While trying to solve a slightly complicated equation numerically with "find_root()" i observed the following strange behaviour. I tried to simplify it a bit, here is an example which provokes the same error:
z1=i
z2=16/13*I+128/13
m=1267/256
r=5/256*sqrt(66833)
func = lambda x: 2*arcsinh(abs(z1-m+r*cos(x)+r*z1*sin(x))/(2*sqrt(imag(z1)*imag(m+r*cos(x)+r*z1*sin(x)))))-2.5
print N(func(1))
print N(func(2))
print find_root(func,1,2)
-0.244460406765698
0.474755141742558
Traceback (most recent call last):
File "", line 1, in <module>
File "/tmp/tmpBd1BxG/___code___.py", line 12, in <module>
exec compile(u'print find_root(func,_sage_const_1 ,_sage_const_2 )
File "", line 1, in <module>
File "/sagenb/sage_install/sage-5.4-sage.math.washington.edu-x86_64-Linux/local/lib/python2.7/site-packages/sage/numerical/optimize.py", line 113, in find_root
full_output=full_output, xtol=xtol, rtol=rtol, maxiter=maxiter)
File "/sagenb/sage_install/sage-5.4-sage.math.washington.edu-x86_64-Linux/local/lib/python2.7/site-packages/scipy/optimize/zeros.py", line 364, in brentq
r = _zeros._brentq(f,a,b,xtol,maxiter,args,full_output,disp)
ValueError: f(a) and f(b) must have different signs
obviousely func has different signs at the boundary and there is a zero of func nevertheless some function seems to complain.
A possible solution seems to be to for numeric evaluation of the function func by returning N(....).

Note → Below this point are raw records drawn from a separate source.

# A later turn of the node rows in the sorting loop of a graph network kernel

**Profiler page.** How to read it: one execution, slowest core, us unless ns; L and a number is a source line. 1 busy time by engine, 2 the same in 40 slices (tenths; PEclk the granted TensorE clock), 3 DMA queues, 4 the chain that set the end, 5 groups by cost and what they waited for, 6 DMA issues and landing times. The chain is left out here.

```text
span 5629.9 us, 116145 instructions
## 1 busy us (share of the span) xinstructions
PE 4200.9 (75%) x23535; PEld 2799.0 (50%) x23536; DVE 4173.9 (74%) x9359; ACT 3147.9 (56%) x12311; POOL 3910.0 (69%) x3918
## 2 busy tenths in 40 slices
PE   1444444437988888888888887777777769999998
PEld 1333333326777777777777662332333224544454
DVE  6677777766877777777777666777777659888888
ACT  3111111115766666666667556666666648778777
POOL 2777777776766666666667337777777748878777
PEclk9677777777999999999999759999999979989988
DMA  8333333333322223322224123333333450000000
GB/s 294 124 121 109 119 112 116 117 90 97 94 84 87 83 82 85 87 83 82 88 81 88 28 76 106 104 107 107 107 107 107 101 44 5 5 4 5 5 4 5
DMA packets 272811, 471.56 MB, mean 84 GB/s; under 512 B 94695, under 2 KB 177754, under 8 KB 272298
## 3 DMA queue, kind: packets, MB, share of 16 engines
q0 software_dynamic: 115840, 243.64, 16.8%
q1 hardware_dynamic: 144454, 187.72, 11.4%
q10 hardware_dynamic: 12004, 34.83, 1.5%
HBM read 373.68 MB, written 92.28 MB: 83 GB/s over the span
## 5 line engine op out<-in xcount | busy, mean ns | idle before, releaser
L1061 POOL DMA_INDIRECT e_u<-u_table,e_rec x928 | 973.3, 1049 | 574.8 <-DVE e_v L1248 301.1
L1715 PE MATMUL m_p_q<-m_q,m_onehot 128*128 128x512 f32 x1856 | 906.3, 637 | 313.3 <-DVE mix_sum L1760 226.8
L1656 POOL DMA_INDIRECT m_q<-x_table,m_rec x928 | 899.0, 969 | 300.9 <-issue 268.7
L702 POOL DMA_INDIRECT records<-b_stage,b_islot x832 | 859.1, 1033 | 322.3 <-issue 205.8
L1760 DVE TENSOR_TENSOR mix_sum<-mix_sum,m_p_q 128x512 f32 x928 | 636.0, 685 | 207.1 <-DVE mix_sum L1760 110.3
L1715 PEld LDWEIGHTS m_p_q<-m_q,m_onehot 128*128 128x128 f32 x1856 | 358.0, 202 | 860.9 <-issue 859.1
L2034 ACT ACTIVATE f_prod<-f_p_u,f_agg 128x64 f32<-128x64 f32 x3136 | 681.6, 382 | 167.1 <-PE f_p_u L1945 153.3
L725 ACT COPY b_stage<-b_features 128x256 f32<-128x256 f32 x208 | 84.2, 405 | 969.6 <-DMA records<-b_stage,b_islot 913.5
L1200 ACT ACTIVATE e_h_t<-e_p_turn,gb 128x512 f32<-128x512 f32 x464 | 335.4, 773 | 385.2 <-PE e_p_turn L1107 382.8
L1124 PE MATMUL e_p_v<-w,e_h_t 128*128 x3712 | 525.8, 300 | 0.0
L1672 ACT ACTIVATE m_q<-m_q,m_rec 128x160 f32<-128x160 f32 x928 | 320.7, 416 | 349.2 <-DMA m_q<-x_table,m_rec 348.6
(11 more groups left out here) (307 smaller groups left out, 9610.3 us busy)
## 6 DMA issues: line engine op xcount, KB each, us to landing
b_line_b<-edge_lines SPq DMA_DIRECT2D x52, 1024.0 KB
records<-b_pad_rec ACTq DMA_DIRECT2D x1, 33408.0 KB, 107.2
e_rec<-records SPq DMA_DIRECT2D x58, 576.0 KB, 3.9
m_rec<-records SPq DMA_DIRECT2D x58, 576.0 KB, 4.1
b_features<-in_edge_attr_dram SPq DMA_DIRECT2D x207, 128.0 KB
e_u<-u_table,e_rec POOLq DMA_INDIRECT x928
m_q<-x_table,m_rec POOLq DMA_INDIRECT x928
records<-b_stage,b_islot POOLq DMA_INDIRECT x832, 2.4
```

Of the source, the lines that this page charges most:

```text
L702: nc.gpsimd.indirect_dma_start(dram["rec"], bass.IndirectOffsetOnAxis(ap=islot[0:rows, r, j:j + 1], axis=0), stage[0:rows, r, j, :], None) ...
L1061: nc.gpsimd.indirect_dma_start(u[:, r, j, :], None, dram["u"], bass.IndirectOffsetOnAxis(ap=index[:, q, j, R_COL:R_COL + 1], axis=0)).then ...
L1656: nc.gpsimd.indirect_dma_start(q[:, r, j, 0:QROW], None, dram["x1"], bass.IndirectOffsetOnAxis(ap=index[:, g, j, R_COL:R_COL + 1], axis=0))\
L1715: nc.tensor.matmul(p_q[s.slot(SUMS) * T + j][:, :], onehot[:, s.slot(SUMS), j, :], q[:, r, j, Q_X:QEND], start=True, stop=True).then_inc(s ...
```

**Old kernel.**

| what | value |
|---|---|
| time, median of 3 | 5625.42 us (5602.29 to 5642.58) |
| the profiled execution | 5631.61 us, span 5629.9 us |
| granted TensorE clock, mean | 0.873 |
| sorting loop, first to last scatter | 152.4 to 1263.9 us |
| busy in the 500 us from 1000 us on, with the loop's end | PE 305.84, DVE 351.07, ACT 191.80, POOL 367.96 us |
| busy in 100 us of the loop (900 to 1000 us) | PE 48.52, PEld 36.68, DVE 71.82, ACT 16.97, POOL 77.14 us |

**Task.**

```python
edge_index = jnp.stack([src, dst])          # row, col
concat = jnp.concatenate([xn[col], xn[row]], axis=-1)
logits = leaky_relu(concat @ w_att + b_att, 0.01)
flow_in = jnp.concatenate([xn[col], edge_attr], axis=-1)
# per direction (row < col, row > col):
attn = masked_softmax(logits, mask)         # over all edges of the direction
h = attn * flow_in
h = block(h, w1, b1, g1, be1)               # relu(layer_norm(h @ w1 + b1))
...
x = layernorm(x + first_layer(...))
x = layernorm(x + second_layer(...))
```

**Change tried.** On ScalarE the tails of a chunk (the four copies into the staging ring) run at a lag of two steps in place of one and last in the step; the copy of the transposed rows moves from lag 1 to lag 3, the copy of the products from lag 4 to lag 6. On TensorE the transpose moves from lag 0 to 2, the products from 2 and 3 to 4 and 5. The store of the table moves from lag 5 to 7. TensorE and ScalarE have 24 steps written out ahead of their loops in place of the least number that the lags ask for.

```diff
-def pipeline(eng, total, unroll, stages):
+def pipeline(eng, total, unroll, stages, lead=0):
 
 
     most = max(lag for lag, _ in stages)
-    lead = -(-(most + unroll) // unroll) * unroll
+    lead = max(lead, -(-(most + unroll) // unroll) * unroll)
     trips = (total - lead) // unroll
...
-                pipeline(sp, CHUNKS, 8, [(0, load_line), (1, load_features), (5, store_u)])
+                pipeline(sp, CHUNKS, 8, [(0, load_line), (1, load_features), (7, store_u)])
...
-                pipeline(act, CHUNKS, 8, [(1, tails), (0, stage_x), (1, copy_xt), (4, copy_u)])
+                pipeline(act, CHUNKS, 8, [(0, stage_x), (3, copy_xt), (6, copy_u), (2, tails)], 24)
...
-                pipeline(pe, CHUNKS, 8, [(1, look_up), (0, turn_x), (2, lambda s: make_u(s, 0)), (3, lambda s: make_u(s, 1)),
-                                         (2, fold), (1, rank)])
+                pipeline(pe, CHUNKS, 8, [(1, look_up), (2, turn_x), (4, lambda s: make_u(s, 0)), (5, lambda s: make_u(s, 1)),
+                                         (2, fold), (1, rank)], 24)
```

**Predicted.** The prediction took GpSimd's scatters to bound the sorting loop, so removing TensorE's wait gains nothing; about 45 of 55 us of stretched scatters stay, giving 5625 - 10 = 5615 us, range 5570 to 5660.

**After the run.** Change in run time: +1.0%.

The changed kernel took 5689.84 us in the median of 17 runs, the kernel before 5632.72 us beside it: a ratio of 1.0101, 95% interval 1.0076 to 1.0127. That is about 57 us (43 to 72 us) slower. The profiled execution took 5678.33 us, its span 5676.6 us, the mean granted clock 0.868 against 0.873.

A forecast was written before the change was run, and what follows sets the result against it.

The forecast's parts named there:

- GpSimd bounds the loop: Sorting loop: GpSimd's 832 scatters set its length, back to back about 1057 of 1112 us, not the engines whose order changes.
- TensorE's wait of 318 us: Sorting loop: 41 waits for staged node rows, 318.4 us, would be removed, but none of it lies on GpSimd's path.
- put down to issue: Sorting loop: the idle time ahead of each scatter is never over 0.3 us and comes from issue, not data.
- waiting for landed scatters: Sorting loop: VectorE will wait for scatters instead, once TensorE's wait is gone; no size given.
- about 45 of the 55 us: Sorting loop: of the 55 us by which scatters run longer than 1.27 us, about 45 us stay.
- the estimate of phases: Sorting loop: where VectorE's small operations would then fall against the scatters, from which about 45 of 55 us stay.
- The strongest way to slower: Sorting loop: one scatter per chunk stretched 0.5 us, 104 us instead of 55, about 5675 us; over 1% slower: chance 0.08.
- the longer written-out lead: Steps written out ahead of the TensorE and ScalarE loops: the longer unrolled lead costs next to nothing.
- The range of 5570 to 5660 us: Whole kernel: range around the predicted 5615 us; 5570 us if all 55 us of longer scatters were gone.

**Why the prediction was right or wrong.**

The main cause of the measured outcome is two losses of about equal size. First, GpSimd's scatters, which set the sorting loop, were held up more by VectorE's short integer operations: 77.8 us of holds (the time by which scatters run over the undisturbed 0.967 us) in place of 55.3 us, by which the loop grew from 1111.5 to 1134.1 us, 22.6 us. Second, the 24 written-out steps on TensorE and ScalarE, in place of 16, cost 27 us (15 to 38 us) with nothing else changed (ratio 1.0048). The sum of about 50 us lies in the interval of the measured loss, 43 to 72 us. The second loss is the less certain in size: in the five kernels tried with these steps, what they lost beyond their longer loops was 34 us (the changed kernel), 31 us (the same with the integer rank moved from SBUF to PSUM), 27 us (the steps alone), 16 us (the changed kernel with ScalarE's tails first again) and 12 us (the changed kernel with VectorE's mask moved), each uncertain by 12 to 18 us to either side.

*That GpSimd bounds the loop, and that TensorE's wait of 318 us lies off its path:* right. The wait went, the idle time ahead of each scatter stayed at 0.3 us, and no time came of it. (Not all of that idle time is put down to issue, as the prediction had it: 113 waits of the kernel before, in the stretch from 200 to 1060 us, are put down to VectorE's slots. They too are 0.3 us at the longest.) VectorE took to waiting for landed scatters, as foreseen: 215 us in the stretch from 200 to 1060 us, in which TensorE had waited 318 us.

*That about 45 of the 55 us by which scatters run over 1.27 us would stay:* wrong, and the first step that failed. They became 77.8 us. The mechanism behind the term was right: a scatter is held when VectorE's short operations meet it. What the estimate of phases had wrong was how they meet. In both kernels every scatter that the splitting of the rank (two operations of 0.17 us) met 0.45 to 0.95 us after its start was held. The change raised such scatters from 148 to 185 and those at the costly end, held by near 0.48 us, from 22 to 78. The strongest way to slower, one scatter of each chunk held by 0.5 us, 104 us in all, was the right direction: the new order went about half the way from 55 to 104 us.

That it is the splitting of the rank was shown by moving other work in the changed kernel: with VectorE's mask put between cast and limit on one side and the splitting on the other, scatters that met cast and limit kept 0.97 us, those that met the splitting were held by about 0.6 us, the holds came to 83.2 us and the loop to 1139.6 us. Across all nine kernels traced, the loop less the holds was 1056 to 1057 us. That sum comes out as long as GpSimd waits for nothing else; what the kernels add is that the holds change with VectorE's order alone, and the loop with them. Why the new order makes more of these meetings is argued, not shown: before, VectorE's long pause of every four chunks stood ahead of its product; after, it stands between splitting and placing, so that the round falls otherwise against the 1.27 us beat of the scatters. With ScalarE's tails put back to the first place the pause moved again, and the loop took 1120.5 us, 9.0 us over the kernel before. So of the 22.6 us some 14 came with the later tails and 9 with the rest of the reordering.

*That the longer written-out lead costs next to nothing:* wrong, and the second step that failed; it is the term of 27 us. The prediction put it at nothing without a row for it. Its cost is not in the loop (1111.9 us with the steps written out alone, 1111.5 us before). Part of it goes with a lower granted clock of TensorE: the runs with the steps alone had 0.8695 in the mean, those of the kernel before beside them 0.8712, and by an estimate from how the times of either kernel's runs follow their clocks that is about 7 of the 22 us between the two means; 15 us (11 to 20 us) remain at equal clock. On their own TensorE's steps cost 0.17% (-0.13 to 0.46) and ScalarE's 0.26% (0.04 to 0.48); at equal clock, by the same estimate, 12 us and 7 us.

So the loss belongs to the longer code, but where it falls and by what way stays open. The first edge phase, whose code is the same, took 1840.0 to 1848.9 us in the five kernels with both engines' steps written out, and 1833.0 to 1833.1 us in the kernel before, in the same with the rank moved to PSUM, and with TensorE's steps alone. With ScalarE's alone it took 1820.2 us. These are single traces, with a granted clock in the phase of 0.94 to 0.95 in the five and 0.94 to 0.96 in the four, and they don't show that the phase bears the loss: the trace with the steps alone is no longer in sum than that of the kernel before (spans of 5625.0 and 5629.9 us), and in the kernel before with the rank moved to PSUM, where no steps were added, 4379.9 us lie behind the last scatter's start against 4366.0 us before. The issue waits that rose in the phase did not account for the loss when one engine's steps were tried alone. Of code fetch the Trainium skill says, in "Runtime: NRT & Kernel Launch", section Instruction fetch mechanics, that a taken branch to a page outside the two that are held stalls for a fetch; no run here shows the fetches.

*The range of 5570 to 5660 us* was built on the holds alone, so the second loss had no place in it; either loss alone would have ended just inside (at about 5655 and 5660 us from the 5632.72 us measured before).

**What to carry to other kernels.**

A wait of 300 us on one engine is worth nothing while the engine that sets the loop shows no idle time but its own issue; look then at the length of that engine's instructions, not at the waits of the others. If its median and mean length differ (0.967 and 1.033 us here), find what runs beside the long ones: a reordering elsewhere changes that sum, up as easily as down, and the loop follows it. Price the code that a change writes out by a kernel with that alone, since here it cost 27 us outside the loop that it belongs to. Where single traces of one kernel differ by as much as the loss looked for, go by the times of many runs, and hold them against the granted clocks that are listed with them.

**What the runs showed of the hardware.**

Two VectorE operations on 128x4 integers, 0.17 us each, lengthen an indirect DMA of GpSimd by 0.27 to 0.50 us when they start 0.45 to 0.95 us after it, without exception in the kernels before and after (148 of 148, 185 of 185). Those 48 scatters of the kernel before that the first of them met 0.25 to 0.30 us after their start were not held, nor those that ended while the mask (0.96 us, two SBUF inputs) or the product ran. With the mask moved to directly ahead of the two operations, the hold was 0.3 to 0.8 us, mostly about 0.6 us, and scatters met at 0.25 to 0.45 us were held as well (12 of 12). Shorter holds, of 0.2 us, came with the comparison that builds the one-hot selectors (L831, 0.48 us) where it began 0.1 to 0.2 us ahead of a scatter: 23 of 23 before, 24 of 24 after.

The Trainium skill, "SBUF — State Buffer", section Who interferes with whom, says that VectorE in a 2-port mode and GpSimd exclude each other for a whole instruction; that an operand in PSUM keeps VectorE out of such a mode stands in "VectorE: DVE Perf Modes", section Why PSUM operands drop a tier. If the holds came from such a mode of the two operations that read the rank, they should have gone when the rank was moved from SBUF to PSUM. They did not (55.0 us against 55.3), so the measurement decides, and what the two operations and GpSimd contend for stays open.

After this change everything works fine:
z1=i
z2=16/13*I+128/13
m=1267/256
r=5/256*sqrt(66833)
func = lambda x: N(2*arcsinh(abs(z1-m+r*cos(x)+r*z1*sin(x))/(2*sqrt(imag(z1)*imag(m+r*cos(x)+r*z1*sin(x)))))-2.5)
print N(func(1))
print N(func(2))
print find_root(func,1,2)
-0.244460406765698
0.474755141742558
1.36680148306
Is this problem thus related to the fact that sage tries to calculate func exactly? Shouldn't find_root as a numerical function work automatically with numerical values?
I tested everything with sage 5.0.1 on Kubuntu and sage 5.4 on the sagenb server.